The UAE remain a leading partner in the GCC initiative on Yemen, which aims to stop the violence and bring about peaceful transition. They are also a like-minded partner on the threat Iran poses to the region’s security.

In May the North Atlantic Council approved the establishment of a diplomatic mission of the UAE to NATO. Abu Dhabi is now the Headquarters of the International Renewable Energy Agency.


Bilateral relations are good. The UAE is host to 100,000 of the 160,000 Britons who live in the Gulf, and one million Britons travel there every year. The UAE is our largest export market in the Middle East for non-military goods and we estimate that there are over 4,000 British businesses operating in the UAE.. British nationals have helped drive prosperity and development and have been involved in iconic projects such as the Burj Khalifa and Abu Dhabi F1. Emiratis also have strong links to the UK including the London Array, and London Gateway Project. Numerous other links are developing daily across the political, social and cultural fields. On security, our Defence Cooperation Agreement represents our largest defence commitment outside NATO.
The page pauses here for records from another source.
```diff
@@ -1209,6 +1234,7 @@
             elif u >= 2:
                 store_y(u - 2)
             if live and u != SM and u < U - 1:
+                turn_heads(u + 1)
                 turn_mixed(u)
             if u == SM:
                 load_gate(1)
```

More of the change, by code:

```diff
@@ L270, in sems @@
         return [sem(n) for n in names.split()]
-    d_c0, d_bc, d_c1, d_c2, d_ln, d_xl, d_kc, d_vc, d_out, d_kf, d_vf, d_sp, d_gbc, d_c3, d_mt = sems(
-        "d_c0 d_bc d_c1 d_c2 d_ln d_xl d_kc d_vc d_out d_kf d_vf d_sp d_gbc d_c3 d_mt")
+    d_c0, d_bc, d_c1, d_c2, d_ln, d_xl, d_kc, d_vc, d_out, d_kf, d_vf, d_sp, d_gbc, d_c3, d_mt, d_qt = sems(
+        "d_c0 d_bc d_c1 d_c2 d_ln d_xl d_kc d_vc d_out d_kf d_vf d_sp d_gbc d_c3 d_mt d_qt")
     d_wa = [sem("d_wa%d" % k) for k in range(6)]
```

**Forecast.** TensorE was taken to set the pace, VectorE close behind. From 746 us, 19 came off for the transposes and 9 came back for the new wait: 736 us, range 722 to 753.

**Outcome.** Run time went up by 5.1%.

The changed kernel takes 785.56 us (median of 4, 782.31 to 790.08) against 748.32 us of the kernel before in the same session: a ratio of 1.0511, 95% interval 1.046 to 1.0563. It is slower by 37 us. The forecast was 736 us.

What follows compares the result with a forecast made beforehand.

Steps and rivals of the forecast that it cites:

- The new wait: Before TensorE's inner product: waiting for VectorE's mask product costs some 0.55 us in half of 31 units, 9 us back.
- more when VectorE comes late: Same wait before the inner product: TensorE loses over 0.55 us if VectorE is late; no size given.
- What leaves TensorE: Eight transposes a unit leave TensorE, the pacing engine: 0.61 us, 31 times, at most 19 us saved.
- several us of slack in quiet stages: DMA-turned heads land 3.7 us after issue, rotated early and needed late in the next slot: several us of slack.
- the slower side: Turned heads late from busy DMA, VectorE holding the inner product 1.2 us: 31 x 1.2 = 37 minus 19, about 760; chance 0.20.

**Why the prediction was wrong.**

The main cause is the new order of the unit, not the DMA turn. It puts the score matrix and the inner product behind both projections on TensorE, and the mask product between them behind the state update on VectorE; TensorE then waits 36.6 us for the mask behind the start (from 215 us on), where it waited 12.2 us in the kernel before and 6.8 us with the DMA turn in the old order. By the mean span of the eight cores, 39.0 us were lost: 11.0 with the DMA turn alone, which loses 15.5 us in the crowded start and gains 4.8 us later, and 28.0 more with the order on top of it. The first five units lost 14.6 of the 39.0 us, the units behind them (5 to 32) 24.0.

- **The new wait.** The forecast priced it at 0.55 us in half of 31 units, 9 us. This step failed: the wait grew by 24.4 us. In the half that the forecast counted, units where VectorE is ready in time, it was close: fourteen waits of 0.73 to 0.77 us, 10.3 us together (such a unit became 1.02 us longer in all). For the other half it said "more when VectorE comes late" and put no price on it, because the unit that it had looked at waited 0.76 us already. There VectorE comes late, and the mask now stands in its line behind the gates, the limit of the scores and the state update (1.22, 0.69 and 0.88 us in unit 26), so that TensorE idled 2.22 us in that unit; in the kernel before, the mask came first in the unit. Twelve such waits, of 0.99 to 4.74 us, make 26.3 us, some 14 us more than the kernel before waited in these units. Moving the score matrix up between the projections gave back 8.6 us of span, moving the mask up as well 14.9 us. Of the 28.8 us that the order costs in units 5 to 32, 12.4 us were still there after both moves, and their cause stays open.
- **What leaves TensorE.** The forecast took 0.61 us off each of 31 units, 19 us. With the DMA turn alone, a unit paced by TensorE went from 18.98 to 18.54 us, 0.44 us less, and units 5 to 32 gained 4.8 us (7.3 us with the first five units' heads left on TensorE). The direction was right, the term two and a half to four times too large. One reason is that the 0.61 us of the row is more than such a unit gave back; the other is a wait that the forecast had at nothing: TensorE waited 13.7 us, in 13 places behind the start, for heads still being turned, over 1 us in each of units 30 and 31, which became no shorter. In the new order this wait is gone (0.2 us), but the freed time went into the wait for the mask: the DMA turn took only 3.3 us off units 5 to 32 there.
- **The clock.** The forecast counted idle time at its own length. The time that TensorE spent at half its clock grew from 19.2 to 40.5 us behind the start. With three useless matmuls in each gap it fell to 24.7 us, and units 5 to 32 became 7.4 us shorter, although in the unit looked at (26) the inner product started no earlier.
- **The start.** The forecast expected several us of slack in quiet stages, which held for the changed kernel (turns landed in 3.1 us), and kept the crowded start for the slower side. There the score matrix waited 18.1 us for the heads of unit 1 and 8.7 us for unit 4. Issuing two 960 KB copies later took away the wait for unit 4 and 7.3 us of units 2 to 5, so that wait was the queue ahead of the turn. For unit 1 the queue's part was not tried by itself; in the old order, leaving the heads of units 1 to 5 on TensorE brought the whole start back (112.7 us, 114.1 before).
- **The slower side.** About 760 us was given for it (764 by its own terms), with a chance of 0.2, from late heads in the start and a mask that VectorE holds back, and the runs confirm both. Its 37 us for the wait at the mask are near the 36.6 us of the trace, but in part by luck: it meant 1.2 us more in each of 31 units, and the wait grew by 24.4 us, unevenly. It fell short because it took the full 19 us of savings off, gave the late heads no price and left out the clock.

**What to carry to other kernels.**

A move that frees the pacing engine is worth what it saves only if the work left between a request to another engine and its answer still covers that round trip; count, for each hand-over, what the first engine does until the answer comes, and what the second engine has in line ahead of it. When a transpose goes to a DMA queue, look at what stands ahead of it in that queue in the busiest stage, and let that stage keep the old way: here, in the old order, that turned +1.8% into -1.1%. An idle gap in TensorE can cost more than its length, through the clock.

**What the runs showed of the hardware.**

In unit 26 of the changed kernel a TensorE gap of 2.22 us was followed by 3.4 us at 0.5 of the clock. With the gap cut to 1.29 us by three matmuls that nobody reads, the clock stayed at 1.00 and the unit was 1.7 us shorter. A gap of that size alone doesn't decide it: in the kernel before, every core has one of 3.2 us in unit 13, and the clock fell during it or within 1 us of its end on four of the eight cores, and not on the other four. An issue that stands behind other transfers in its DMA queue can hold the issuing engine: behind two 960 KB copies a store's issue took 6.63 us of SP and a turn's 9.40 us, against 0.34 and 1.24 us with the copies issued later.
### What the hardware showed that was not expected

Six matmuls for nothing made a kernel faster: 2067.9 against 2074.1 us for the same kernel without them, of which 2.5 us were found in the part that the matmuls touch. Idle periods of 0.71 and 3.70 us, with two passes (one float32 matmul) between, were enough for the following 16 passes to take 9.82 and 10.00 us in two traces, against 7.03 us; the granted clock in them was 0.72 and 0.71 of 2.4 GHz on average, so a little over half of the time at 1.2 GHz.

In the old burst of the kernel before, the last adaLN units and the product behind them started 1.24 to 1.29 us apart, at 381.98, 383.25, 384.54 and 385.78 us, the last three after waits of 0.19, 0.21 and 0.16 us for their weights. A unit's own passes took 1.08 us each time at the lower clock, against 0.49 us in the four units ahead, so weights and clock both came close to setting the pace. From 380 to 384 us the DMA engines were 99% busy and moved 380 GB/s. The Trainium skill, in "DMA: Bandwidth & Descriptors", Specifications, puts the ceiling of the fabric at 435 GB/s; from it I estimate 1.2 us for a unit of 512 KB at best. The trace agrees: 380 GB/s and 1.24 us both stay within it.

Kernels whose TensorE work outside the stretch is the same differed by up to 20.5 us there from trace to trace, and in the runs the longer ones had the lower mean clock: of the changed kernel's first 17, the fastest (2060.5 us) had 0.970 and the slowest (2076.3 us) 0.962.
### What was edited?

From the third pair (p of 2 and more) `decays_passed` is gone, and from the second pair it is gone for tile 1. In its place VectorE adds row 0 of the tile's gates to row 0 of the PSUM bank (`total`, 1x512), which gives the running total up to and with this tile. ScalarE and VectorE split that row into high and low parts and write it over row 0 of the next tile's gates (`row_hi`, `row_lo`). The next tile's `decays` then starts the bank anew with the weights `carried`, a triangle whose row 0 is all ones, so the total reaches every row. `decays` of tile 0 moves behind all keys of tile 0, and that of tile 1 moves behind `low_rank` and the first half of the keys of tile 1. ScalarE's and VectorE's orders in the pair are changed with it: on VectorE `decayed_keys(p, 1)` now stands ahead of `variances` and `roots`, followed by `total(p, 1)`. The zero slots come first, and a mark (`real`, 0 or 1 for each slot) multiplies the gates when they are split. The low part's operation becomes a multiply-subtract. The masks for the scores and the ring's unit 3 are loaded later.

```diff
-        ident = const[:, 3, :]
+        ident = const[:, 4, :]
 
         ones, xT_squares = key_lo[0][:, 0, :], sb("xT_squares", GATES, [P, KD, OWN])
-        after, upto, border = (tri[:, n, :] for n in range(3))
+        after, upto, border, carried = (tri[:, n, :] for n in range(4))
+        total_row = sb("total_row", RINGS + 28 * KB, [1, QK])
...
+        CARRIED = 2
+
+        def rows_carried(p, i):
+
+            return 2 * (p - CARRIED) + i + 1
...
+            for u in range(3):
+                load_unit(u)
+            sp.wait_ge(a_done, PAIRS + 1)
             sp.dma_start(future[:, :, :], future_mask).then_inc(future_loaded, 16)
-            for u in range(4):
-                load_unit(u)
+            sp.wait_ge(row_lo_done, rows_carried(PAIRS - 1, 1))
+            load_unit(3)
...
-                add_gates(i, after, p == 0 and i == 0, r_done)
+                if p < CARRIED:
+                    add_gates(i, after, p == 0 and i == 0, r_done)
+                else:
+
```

A UK-UAE Taskforce was established in July 2010 with the intention of further strengthening the ties between the two countries. It followed the visits of the British Prime Minister, David Cameron, to the UAE, and of the Crown Prince of Abu Dhabi and Deputy Supreme Commander of the Armed Forces of the UAE His Highness General Sheikh Mohamed bin Zayed Al Nahyan to the UK.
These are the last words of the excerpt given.